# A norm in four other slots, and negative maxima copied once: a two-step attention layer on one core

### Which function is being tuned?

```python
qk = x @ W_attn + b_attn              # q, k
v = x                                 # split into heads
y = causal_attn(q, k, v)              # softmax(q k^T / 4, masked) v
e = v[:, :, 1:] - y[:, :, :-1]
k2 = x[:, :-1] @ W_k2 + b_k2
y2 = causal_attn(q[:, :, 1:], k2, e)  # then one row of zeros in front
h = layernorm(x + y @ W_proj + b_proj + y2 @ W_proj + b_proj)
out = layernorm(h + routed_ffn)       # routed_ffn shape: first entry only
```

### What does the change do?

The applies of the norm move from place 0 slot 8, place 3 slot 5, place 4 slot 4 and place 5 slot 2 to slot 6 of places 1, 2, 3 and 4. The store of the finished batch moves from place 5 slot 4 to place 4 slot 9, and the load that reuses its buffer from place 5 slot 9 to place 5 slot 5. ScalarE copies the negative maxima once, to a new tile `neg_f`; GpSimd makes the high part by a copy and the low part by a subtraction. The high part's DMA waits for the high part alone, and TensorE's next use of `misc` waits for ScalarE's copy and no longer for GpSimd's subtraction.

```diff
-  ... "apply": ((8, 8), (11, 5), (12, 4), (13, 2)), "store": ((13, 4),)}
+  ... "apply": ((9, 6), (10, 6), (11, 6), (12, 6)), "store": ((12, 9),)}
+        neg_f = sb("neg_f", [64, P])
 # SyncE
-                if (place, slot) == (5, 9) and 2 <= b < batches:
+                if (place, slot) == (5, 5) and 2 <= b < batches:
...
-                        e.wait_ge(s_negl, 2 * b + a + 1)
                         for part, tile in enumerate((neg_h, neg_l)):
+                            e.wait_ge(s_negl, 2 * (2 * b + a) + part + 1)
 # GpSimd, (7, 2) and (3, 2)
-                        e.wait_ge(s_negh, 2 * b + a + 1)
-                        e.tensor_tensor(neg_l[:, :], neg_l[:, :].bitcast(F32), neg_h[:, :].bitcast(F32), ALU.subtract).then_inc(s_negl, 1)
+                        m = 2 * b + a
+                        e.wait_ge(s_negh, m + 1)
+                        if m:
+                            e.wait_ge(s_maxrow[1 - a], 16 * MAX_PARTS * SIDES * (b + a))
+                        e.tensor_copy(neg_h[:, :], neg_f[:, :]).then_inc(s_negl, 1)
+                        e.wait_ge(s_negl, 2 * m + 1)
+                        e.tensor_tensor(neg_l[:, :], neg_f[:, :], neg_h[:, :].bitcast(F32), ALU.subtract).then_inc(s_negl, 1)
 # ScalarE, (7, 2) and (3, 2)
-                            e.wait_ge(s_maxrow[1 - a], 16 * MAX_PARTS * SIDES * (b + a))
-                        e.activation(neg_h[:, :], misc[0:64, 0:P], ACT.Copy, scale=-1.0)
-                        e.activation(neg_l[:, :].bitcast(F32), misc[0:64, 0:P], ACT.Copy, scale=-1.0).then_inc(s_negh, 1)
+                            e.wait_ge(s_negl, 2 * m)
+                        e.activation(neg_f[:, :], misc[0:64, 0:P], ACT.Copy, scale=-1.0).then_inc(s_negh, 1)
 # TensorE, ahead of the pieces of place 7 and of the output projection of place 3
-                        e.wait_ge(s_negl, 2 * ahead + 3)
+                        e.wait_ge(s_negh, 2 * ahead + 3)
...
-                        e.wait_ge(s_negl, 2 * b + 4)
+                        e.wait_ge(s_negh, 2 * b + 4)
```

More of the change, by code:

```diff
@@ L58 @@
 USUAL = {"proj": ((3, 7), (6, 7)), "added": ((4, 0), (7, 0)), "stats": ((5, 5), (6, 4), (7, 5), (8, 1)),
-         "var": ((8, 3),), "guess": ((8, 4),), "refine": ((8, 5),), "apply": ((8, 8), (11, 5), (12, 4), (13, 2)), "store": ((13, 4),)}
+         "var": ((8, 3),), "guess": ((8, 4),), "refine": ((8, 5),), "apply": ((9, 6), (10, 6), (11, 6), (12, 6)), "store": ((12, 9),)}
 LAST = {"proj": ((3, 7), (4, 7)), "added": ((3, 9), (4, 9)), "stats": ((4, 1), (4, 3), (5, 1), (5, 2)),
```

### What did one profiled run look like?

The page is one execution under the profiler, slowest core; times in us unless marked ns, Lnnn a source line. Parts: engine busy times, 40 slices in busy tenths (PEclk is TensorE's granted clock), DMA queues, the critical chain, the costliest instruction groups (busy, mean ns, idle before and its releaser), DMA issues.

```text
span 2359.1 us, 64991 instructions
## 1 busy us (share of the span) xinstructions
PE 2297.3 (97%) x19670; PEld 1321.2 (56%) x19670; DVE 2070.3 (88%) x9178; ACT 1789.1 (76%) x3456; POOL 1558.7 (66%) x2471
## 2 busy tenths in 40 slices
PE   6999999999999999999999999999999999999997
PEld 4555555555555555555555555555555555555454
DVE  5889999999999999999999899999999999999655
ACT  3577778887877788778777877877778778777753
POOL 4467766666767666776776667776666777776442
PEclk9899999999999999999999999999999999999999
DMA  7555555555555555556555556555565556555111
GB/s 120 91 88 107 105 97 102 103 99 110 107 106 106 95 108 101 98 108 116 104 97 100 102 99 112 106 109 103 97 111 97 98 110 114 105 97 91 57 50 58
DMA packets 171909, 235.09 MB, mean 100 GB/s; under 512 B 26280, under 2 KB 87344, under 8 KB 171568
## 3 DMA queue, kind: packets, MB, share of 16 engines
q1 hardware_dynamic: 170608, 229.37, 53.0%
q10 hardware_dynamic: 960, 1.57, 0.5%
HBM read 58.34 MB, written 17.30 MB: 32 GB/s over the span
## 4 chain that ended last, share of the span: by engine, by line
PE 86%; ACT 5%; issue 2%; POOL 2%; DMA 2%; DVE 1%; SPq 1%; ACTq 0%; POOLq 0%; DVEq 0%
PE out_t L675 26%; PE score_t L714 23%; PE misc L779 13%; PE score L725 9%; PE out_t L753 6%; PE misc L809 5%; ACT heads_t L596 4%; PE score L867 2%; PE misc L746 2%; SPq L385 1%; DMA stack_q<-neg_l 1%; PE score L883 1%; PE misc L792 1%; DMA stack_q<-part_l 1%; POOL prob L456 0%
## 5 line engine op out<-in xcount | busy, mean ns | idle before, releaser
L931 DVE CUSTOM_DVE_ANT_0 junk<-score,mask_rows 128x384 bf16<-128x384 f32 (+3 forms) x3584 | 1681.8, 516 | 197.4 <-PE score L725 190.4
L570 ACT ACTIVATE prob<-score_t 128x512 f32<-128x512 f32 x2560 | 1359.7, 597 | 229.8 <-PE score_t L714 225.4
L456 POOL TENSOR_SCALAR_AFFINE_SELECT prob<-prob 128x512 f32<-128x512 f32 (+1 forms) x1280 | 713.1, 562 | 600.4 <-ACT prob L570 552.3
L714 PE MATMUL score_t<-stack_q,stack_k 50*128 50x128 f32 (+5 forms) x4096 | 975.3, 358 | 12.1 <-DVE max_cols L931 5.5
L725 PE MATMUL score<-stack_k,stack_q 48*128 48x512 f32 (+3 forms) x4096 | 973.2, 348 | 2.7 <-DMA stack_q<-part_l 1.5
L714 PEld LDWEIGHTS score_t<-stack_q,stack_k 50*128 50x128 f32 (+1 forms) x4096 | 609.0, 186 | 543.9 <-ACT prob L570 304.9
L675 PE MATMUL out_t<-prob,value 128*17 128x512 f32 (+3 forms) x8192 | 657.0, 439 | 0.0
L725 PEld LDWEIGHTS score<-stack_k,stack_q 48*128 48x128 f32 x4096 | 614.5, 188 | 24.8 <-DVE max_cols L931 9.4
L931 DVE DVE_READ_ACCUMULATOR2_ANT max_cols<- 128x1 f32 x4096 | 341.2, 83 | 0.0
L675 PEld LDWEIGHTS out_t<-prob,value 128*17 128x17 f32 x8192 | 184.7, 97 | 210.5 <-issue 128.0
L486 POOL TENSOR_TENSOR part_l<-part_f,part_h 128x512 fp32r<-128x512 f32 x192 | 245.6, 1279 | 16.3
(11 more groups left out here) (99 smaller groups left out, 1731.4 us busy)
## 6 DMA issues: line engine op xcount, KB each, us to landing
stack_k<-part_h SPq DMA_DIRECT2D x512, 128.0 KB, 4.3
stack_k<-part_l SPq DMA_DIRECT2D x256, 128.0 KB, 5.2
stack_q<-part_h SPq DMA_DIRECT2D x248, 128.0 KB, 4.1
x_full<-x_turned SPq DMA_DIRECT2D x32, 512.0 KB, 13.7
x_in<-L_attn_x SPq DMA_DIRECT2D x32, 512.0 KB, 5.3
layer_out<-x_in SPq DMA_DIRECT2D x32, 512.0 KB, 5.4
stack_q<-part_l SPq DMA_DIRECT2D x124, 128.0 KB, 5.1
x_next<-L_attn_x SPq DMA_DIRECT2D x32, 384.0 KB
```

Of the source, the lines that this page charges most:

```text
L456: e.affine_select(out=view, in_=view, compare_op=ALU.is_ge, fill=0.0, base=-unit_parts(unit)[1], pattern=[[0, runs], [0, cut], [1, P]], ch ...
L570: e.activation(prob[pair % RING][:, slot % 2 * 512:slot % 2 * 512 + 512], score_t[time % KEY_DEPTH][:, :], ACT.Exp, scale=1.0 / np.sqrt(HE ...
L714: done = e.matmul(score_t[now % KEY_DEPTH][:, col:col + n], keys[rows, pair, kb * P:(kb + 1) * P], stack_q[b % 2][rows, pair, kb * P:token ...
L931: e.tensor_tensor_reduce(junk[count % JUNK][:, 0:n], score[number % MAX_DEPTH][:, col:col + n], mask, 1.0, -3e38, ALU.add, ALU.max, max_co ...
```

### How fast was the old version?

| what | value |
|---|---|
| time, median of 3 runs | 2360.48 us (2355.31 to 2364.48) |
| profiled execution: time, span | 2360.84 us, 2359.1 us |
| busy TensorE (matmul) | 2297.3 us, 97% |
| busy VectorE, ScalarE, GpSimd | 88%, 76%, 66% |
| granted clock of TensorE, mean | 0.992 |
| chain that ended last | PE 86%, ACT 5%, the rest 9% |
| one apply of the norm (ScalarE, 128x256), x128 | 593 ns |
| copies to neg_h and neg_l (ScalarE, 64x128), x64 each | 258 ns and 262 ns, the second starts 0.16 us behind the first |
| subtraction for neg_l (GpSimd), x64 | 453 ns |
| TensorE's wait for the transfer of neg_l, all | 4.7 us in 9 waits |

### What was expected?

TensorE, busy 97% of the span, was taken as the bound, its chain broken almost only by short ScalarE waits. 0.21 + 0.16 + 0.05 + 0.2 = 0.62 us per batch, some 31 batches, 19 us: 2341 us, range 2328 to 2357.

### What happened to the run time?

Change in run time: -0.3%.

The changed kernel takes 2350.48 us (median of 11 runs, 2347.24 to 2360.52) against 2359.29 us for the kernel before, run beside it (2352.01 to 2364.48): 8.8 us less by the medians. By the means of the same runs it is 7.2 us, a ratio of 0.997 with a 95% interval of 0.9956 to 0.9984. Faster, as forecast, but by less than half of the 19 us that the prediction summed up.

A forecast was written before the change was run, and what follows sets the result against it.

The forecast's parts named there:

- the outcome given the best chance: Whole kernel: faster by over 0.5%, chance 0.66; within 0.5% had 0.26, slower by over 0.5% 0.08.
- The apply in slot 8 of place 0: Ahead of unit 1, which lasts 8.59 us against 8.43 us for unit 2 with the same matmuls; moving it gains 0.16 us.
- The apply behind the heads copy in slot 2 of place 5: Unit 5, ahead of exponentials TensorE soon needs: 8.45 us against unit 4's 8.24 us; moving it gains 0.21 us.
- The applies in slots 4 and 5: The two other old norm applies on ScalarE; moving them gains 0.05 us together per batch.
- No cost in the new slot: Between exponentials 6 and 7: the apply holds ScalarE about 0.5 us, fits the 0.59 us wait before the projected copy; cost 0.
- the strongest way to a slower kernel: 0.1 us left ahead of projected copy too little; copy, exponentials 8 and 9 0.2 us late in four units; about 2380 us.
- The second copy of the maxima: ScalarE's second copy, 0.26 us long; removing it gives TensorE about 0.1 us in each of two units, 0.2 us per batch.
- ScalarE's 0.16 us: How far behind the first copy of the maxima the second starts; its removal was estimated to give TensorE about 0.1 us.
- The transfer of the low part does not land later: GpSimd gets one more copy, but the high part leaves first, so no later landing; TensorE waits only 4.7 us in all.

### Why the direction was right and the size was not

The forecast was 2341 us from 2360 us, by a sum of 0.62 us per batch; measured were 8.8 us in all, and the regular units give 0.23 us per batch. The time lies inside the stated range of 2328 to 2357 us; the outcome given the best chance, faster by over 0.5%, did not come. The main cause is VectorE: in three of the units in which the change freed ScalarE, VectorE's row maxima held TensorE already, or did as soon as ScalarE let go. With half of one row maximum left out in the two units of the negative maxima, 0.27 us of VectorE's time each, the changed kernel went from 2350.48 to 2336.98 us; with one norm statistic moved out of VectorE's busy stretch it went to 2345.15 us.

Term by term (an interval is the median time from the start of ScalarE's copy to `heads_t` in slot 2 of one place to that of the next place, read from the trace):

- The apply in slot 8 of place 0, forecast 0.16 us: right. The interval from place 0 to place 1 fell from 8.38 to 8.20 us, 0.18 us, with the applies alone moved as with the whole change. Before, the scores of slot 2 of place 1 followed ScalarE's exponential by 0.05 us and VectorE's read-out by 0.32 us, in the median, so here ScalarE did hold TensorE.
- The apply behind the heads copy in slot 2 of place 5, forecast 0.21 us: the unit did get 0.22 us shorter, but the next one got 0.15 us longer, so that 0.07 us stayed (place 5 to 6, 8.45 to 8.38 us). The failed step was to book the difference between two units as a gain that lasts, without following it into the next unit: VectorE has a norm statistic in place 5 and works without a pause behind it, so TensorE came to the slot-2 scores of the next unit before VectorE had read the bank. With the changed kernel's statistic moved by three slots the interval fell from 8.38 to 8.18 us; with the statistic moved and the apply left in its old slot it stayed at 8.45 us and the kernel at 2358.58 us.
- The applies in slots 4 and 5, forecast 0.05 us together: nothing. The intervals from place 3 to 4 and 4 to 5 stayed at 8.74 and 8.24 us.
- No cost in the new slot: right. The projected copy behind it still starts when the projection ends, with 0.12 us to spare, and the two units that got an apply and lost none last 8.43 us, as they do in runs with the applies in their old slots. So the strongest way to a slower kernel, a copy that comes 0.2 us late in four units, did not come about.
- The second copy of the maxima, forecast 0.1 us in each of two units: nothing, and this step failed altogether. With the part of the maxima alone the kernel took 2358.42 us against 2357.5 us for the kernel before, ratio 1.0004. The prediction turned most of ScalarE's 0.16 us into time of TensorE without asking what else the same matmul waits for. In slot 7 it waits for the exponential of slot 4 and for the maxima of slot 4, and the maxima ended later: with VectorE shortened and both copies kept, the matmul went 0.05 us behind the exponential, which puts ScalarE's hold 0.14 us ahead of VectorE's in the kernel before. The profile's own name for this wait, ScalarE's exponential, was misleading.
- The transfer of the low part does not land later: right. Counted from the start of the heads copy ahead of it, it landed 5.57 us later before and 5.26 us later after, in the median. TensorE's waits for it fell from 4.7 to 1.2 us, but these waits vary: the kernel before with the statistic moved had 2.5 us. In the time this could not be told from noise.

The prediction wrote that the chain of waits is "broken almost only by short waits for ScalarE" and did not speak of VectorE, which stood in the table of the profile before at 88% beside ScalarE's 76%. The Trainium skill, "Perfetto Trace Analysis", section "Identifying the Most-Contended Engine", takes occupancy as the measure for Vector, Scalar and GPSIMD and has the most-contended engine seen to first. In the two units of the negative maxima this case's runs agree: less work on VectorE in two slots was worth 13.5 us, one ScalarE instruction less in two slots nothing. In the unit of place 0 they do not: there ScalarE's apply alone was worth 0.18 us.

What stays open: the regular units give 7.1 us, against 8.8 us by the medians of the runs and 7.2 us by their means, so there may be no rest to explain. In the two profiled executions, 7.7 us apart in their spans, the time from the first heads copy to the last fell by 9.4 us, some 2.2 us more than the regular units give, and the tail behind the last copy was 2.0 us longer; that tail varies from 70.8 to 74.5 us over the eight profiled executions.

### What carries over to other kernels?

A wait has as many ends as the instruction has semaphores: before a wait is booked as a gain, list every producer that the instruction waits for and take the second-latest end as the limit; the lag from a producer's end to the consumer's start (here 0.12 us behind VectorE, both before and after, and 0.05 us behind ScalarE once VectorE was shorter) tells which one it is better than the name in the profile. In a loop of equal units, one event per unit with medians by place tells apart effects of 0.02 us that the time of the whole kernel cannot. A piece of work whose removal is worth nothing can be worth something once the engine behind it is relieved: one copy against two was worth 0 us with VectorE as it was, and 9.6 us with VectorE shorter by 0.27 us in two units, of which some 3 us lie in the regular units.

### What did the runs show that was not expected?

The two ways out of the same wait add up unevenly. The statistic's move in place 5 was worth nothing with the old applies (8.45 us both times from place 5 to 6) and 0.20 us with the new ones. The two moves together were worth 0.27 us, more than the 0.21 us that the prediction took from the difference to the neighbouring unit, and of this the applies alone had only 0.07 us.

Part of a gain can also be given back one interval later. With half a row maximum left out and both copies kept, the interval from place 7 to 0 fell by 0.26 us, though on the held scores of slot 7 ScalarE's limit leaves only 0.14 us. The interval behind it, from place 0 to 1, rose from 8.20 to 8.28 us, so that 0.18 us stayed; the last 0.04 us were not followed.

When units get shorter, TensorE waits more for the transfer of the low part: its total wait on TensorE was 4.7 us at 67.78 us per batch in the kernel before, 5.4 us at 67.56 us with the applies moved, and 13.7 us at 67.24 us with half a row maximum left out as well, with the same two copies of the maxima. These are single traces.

__________________________________________________

● Aim of the task: Extract every line from the records above that contains the word "subtraction".

● Your solution:
The applies of the norm move from place 0 slot 8, place 3 slot 5, place 4 slot 4 and place 5 slot 2 to slot 6 of places 1, 2, 3 and 4. The store of the finished batch moves from place 5 slot 4 to place 4 slot 9, and the load that reuses its buffer from place 5 slot 9 to place 5 slot 5. ScalarE copies the negative maxima once, to a new tile `neg_f`; GpSimd makes the high part by a copy and the low part by a subtraction. The high part's DMA waits for the high part alone, and TensorE's next use of `misc` waits for ScalarE's copy and no longer for GpSimd's subtraction.
| subtraction for neg_l (GpSimd), x64 | 453 ns |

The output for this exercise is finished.